Bradfield Lyon is an associate research professor at the Climate Change Institute and School of Earth and Climate at the University of Maine. Lyon is also the lead author of a new study in Environmental Research Letters that discusses the broader implications of rising global temperatures.
In the new study, Lyons suggests that if nations seriously attempted to mitigate the effects of climate change, by mid-century, the area straddled by those bands of extreme heat could still increase by 50 percent.
However, doing nothing would open the door to dangerous and extreme heatwaves in the future that could cover areas 80 percent bigger than at present, according to EcoWatch.
“As the physical size of these regions increases, more people will be exposed to heat stress,” Lyons warns. “Larger heatwaves would also increase electrical loads and peak energy demand on the electricity grid as more people and businesses turn on air conditioning as a response.”
A double punch
In some regions, a combination of high heat and high humidity could make conditions intolerable. However, climate scientists have warned repeatedly that higher average temperatures must mean ever hotter extremes.

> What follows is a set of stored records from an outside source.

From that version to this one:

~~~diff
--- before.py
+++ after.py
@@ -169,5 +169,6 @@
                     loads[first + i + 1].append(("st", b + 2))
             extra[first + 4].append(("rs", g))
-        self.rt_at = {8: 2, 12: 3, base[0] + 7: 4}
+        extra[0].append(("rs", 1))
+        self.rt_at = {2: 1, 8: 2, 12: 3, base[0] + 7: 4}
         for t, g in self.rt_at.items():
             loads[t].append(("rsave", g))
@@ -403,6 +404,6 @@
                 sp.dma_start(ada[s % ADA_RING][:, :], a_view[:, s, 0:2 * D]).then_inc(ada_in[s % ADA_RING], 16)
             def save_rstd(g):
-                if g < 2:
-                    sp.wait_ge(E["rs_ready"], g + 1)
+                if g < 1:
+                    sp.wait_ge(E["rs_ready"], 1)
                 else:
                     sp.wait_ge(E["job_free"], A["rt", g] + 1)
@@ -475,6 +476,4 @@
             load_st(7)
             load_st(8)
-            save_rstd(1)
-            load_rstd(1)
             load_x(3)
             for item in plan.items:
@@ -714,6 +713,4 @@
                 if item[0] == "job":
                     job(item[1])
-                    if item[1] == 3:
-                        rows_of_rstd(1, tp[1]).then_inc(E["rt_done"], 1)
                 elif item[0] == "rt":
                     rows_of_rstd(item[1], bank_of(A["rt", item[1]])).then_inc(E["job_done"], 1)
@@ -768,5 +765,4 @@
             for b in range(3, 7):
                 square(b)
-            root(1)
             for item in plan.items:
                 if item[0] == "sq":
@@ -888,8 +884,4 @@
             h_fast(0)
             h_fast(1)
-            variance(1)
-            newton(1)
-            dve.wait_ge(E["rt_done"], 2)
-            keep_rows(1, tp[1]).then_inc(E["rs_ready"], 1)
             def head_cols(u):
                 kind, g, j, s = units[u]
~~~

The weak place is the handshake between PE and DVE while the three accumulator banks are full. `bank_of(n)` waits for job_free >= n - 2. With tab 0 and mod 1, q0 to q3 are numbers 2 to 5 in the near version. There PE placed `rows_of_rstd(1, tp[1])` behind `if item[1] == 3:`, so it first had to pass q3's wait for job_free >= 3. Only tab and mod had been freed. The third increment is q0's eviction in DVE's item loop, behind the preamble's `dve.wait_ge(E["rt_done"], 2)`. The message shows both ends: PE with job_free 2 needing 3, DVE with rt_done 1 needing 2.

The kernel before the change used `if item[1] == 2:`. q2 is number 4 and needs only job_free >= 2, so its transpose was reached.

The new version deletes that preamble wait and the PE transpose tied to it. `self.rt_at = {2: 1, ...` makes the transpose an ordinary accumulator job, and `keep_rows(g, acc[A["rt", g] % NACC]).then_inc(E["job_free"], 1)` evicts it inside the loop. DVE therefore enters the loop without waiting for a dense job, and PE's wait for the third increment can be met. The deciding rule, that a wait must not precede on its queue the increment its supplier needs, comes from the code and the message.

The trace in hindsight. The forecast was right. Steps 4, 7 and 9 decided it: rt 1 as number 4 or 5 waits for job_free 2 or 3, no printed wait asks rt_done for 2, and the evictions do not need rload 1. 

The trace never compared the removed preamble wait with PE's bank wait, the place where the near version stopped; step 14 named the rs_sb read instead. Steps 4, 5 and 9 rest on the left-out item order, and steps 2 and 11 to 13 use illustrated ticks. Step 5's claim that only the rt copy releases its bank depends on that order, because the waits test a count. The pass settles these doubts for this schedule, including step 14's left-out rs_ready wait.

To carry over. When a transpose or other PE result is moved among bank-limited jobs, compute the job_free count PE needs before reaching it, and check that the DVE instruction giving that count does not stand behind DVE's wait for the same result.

So it is not like we haven’t been warned.
But getting a double punch of high heat and humidity is possibly the worst scenario to imagine. And this can be a lethal combination – So much so that with meticulous attention to clinical detail, US climate scientists have identified 27 different ways to die during a heatwave.
It is interesting to note that the scientists who wrote the paper on the many ways to die in a heatwave wrote that “in the last decade, there has been >2,300 percent increase in the loss of human life from heatwaves as a result of less than 1.0°C warming.
Up until now, the primary focus has been on the highest temperatures by day and by night, the number of days of sustained heat, and the frequency with which extremes might return.
With the new dimension thrown into the mix, the increased area oppressed by extreme heat presents unexpected challenges for city authorities and energy utilities. And this makes the study very useful to utility operators and city officials in planning for heat extremes in the future.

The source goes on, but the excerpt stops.